Effective Secret Storage

• Vulnerability:
  • Secrets unlock access to sensitive information
  • Programmers often store secrets in GitHub repositories
  • Attackers can find secrets and easily exploit them
• Countermeasure:
  • How can we detect secrets in GitHub repositories?
  • What tools can we use to prevent secrets from being stored?

Secret Scanning

import re

def detect_api_keys(file_path: str):
    api_key_patterns = [
        r'AIza[0-9A-Za-z-_]{35}',
        r'AKIA[0-9A-Z]{16}',
        r'SK.[0-9a-zA-Z]{32}',
        r'[0-9a-fA-F]{32}',
        r'[0-9a-fA-F]{40}',
        r'[A-Za-z0-9-_]{32}',
        r'[A-Za-z0-9-_]{40}',
    ]
    with open(file_path, 'r') as file:
        content = file.read()
    matches = []
    for pattern in api_key_patterns:
        matches.extend(re.findall(pattern, content))
    if matches:
        print("\tPotential API keys found:")
        for match in matches:
            print(f"\t\t{match}")
    else:
        print("\tNo API keys found.")

Using a Secret Scanner

# scan three different files for API keys
print("Scanning src/subject_contains_key.py")
detect_api_keys("src/subject_contains_key.py")
print("\nScanning src/subject_contains_no_key.py")
detect_api_keys("src/subject_contains_no_key.py")
print("\nScanning src/subject_contains_false_positive.py")
detect_api_keys("src/subject_contains_false_positive.py")

Scanning src/subject_contains_key.py
    Potential API keys found:
        AIzaSyA-1234567890abcdefgHIJKLMNOPQRSTU
        AIzaSyA-1234567890abcdefgHIJKLMN
        AIzaSyA-1234567890abcdefgHIJKLMNOPQRSTUV

Scanning src/subject_contains_no_key.py
    No API keys found.

Scanning src/subject_contains_false_positive.py
    Potential API keys found:
        A1B2C3D4E5F6G7H8I9J0K1L2M3N4O5P6

Inputs to Security Scanner

"""Example of a file that contains a secret key."""

if __name__ == "main":
    api_key = "AIzaSyA-1234567890abcdefgHIJKLMNOPQRSTUV"
    print("This is a file with a secret API key.")

"""Example of a file that contains no secret key."""

if __name__ == "main":
    print("This is a file without a secret API key.")

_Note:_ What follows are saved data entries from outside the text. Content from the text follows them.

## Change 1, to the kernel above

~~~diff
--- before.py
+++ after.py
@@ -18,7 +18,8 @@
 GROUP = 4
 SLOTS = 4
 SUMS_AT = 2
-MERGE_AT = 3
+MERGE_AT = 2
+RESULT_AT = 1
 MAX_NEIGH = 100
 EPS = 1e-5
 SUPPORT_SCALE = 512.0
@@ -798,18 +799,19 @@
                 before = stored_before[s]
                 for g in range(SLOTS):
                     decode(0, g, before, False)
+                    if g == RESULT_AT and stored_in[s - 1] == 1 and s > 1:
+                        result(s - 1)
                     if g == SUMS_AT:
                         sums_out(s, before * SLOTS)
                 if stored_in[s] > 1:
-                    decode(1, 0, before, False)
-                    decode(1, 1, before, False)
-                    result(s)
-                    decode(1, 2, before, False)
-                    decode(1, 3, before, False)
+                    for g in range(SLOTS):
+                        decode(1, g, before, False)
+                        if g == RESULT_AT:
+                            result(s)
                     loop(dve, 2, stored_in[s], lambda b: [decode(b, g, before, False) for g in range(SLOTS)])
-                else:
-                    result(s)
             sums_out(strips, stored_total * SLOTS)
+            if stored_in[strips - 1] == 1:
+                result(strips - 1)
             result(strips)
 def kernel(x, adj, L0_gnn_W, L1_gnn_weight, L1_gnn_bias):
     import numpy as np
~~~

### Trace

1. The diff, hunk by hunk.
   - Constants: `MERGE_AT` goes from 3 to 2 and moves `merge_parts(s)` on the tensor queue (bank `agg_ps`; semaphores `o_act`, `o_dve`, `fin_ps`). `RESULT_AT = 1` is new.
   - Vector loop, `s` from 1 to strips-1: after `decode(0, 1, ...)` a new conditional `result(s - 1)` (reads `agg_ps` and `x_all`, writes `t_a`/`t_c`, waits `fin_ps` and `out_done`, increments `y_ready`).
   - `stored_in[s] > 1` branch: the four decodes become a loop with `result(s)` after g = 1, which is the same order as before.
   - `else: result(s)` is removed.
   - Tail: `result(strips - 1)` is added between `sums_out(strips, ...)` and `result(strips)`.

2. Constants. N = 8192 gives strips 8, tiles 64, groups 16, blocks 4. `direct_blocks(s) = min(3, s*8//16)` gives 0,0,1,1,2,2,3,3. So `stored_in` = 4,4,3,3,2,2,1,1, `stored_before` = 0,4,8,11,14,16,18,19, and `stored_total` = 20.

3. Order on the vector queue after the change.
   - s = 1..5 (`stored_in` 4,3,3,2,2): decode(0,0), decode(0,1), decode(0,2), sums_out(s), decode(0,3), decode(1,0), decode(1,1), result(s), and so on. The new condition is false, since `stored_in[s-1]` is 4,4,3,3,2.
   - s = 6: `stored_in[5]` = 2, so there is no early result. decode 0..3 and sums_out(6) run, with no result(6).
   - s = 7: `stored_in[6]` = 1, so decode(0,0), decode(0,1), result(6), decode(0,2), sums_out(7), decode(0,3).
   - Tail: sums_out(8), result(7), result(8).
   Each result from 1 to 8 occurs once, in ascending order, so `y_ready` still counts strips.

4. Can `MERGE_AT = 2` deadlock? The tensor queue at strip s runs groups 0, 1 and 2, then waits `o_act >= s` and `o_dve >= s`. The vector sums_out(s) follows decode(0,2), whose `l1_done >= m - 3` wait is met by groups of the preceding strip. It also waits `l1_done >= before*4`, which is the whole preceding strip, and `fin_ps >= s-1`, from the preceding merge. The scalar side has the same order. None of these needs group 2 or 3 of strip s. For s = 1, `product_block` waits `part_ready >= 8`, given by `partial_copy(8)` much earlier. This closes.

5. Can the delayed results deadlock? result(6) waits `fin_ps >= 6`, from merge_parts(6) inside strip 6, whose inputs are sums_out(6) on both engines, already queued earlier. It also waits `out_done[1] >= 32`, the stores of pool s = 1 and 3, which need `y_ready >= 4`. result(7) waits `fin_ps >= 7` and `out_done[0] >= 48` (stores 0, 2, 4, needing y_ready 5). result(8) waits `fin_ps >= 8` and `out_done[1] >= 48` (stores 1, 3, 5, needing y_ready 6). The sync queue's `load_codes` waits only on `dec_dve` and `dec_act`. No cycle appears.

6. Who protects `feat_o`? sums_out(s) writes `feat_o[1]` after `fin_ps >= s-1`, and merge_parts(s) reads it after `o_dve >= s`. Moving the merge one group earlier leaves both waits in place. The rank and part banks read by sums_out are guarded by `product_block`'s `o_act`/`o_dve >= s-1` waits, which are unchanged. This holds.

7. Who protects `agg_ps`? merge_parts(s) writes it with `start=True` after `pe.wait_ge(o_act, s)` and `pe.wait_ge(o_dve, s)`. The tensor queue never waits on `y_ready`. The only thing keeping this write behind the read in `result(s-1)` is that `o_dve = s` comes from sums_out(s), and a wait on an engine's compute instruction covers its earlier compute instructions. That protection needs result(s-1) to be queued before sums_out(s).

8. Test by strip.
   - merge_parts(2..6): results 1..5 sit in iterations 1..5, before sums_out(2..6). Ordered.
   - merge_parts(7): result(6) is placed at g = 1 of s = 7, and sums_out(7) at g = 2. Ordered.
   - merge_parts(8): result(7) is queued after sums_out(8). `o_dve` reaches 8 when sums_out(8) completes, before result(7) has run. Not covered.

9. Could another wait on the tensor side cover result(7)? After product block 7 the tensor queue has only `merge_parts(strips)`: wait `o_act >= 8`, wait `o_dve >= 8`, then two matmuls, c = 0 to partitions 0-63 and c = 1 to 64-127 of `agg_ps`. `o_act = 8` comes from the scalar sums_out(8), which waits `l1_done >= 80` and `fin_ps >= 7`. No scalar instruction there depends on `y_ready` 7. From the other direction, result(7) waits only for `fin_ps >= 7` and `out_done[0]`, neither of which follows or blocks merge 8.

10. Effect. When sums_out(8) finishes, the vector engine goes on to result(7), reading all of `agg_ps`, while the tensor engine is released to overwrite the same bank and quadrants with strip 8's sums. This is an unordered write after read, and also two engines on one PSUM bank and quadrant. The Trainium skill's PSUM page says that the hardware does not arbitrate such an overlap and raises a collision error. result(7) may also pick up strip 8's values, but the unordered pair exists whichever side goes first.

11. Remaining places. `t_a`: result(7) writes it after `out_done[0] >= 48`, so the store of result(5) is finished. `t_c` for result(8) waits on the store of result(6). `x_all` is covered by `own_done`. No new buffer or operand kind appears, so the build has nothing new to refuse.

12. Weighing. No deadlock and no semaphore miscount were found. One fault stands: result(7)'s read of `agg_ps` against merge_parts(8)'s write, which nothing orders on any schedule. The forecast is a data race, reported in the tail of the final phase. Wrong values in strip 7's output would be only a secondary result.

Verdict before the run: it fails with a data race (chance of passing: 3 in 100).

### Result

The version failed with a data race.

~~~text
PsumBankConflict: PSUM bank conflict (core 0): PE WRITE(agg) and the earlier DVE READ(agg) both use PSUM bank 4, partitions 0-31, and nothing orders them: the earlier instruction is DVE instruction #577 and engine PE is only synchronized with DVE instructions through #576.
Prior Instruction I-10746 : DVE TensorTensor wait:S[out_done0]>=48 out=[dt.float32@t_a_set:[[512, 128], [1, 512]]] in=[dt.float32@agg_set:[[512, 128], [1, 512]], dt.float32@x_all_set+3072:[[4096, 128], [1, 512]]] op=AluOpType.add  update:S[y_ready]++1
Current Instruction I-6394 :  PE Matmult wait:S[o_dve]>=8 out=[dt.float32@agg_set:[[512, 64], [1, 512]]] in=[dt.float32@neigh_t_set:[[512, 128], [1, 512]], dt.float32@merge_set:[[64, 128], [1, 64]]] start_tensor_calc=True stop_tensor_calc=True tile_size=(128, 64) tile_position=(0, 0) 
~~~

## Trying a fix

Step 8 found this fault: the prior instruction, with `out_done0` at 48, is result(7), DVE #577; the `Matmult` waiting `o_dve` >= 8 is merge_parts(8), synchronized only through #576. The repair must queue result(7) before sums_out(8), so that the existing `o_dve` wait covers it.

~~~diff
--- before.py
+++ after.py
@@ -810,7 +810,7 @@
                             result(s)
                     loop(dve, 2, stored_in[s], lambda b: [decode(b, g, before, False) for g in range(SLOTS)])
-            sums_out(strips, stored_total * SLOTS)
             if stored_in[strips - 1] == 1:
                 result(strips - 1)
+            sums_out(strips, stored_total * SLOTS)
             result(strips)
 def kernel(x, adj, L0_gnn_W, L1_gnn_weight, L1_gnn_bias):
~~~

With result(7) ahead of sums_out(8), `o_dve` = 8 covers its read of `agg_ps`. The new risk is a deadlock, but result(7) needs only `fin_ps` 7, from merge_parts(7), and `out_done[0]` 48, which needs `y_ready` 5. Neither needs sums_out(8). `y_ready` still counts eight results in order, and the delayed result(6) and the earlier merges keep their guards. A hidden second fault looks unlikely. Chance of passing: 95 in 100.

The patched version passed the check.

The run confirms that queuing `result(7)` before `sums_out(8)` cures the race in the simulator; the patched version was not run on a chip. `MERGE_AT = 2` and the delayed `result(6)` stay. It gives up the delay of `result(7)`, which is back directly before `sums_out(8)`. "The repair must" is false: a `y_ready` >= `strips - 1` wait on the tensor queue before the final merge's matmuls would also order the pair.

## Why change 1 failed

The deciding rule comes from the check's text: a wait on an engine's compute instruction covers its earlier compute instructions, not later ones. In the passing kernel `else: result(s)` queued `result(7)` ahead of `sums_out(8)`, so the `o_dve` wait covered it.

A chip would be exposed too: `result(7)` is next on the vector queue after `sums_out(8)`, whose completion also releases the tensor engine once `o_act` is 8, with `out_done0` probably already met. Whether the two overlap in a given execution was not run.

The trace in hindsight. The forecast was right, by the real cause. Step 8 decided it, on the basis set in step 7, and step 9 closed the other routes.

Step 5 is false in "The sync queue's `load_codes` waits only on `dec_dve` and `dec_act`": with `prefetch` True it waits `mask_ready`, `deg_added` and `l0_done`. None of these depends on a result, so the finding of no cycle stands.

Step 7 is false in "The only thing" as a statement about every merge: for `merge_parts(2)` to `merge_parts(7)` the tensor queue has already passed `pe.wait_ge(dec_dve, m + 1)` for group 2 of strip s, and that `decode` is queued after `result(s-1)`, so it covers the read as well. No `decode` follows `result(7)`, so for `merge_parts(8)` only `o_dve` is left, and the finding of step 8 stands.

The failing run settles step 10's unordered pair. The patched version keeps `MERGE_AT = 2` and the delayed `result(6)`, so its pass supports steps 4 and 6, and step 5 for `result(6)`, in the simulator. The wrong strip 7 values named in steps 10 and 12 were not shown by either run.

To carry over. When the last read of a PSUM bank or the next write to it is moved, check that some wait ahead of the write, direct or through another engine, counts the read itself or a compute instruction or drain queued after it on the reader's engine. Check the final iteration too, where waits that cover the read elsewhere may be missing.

"""Example of a file that contains a false positive secret key."""

if __name__ == "main":
   dummy_key = "A1B2C3D4E5F6G7H8I9J0K1L2M3N4O5P6"
   print("This is a file with a string that looks like an API key but is not.")

Secret Scanning Lessons Learned

Scanning for API Keys in GitHub Repositories

• Important Questions:
  • Efficiency: Can we scan repositories quickly?
  • Effectiveness: Can we detect all secrets?
  • Accuracy: Can we avoid false positives?
  • Adaptability: Can we update for new secrets?
  • Security: Can we protect secrets from attackers?

Secret Scanning is an Important Business!

• Examples of Security Scanning Tools:
  • GitGuardian
  • TruffleSecurity
  • Snyk
  • SonarQube
  • Veracode
  • GitHub Secret Scanning

Collecting Information

• Hardware: CPU, RAM, hard drives, network cards
• Software: Operating systems, applications, libraries
• Networks: Routers, switches, firewalls, servers
• Data: Repositories, logs, databases, backups
• People: Users, administrators, developers, attackers

• Key Questions:
  • What is an automated strategy for collecting information?
  • Once a system is deployed, how can we collect information about it?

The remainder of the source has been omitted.